Here’s an example, from the boardgamegeek plugin:
sub getItemUrl
{
my ($self, $url) = @_;
if (!$url)
{
# If we're not passed a url, return a hint so that gcstar knows what type
# of addresses this plugin handles
$url = "http://www.boardgamegeek.com";
}
elsif (index($url,"xmlapi") < 0)
{
# Url isn't for the bgg api, so we need to find the game id
# and return a url corresponding to the api page for this game
$url =~ |/([0-9]+)[/]*|;
my $id = $1;
$url = "http://www.boardgamegeek.com/xmlapi/boardgame/".$id;
}
return $url;
}
So there’s two parts to it. First, is that if getItemUrl is called without a url, the plugin needs to return a sample url showing the domain the plugin handles (in this case www.boardgamegeek.com). This is so when a url is drag and dropped, gcstar can correctly determine which plugin is able to handle that url. The second part is only applicable sometimes, mostly for plugins that use an api, so that the page with the details to parse is different to the page the user will drag-and-drop. For the example above, the bgg plugin checks to see if the url isn’t for the xmlapi. If so, it extracts the game id from the url, and then returns a url for the actual page to parse. If those two conditions are met, drag and dropping should work fine. Mostly, for scraped pages, there’s nothing really required here. Eg, for imdb, the function is only:
sub getItemUrl
{
my ($self, $url) = @_;
return $url if $url =~ /^http:/;
return "http://www.imdb.com".$url;
}
This is the main criteria for the “update” button to work (I’m going to change that string to “refresh” I think).
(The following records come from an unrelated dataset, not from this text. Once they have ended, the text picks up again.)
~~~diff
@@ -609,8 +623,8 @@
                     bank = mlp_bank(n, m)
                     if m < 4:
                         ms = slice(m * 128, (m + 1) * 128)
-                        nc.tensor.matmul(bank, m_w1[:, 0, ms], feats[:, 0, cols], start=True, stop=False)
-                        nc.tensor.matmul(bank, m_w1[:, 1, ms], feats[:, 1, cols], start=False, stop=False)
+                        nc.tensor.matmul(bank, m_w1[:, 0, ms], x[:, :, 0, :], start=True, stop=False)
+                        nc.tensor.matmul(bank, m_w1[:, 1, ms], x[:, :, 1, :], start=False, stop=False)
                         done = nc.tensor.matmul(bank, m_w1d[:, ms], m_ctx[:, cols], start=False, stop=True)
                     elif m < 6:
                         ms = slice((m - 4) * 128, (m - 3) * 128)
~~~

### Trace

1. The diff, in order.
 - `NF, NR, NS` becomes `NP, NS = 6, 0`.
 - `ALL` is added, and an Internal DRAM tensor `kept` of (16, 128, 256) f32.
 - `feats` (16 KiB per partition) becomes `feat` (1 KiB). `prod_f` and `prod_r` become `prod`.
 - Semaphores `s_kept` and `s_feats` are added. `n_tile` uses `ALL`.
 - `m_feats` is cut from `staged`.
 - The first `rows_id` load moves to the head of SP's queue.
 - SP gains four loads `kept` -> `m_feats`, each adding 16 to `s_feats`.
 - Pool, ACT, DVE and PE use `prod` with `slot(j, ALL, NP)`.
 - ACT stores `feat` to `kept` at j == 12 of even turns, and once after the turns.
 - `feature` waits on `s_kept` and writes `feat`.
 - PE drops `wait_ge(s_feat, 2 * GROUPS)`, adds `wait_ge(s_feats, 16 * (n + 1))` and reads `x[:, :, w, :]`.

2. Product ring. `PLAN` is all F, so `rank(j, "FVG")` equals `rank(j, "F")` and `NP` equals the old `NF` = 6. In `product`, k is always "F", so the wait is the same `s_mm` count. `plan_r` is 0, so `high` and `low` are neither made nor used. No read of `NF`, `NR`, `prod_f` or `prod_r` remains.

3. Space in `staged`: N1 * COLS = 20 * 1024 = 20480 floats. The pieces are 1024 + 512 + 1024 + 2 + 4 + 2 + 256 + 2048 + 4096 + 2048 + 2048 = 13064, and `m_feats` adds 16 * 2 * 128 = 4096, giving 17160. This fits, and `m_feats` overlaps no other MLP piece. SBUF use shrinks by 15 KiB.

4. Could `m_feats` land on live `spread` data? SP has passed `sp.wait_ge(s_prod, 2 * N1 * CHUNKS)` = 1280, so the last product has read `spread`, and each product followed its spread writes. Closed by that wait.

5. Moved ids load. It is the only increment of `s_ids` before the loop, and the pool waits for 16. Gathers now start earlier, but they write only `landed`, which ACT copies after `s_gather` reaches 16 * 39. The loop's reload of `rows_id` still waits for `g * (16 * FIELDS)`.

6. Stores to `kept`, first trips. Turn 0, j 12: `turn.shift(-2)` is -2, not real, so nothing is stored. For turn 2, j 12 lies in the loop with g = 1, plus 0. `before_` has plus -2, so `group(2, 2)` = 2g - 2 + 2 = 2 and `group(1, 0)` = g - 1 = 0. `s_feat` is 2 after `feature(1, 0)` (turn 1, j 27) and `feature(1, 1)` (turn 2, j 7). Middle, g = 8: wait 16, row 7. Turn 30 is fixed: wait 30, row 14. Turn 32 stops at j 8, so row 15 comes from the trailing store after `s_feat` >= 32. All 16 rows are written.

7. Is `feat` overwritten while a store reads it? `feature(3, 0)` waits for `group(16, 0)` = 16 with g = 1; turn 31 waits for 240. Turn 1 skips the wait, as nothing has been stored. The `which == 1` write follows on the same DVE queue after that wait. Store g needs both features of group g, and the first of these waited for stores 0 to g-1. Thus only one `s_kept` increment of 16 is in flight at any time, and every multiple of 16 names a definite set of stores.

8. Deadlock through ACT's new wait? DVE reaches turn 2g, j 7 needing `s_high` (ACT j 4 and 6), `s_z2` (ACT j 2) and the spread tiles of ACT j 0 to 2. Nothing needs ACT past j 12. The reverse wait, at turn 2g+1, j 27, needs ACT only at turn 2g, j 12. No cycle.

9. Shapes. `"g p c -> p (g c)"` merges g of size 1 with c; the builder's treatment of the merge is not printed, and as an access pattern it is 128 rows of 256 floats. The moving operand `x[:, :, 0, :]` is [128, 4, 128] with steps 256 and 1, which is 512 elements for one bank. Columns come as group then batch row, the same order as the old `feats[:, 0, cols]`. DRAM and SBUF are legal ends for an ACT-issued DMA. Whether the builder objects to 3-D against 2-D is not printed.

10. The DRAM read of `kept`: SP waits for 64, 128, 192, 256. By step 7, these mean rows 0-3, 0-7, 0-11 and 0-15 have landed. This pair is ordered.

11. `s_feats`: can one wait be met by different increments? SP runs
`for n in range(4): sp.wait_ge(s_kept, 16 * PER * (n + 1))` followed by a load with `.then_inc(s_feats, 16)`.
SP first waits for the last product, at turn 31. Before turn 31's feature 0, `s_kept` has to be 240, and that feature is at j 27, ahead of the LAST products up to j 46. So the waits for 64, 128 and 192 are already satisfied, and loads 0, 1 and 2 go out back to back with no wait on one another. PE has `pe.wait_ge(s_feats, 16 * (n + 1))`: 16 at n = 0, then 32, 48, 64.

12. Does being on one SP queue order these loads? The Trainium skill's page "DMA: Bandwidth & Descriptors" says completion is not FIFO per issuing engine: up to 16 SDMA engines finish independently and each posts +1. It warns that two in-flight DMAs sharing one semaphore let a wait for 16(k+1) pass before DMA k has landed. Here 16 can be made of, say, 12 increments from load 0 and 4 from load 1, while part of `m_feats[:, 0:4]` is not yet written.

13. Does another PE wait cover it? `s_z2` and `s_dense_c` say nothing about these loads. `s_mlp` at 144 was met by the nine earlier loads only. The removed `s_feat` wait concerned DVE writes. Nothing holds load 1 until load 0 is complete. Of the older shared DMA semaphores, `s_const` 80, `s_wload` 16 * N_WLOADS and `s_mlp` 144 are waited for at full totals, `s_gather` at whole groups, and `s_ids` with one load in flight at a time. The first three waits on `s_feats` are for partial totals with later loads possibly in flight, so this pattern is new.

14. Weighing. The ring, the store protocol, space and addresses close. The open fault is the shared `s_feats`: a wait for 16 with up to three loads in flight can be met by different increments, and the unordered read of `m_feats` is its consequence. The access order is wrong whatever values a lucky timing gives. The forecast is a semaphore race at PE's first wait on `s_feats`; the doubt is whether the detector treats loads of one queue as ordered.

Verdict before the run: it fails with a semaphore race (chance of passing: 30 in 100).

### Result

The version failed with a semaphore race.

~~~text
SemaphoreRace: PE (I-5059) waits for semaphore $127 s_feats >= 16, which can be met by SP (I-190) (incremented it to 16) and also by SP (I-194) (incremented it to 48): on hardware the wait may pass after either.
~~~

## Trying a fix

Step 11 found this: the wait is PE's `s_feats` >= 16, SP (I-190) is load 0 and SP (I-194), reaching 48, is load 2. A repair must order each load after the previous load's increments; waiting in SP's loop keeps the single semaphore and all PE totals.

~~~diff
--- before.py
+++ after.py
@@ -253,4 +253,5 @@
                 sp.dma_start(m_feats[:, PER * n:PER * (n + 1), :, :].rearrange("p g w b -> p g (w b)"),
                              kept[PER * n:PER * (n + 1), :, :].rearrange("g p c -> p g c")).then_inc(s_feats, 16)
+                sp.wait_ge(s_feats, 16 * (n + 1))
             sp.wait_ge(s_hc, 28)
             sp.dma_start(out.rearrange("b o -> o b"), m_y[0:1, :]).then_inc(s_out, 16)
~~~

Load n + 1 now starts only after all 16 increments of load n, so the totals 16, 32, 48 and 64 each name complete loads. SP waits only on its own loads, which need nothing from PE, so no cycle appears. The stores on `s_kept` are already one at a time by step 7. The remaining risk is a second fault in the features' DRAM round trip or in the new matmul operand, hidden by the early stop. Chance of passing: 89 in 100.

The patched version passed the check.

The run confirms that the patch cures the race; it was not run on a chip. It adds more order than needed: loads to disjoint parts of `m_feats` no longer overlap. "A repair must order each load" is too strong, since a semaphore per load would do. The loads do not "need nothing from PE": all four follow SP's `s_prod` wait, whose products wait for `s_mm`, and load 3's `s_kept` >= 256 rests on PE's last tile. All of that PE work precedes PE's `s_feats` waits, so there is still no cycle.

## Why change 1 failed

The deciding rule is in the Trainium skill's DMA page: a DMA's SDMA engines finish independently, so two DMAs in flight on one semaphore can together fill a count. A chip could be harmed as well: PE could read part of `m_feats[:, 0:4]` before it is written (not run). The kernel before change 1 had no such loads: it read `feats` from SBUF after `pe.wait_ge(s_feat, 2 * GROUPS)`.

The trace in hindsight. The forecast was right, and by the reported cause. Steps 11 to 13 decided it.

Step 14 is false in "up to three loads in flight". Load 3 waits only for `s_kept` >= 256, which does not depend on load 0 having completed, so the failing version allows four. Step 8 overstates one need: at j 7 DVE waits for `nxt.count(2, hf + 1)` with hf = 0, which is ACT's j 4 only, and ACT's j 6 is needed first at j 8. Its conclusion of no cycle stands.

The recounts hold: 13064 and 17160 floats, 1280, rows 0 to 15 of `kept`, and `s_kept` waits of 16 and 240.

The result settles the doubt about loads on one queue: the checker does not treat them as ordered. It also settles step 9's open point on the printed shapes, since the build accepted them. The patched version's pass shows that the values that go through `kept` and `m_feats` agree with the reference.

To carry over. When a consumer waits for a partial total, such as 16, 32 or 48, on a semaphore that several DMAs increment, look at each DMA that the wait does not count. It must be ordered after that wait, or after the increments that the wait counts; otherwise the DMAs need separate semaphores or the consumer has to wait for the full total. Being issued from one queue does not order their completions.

It uses the same routines as the drag and drop code to change the stored item url to the url that the plugin needs to parse. So if drag-and-drop works, then refresh should work as well.
While GCstar only does the same operations a web browser would do, it is nicer to inform the websmaster what you are doing. Just look for the contact information on the website you are writing a plugin to, and send them a mail to inform them about this. You may send them a link to the page with Information for webmasters.
As what GCstar is could be unclear, you probably will have to insist on the fact that GCstar is only for personal use. Also, the users will always know from where they are fetching the information. The goal of this application is in no way to hide what website is used as they are doing a useful and great work.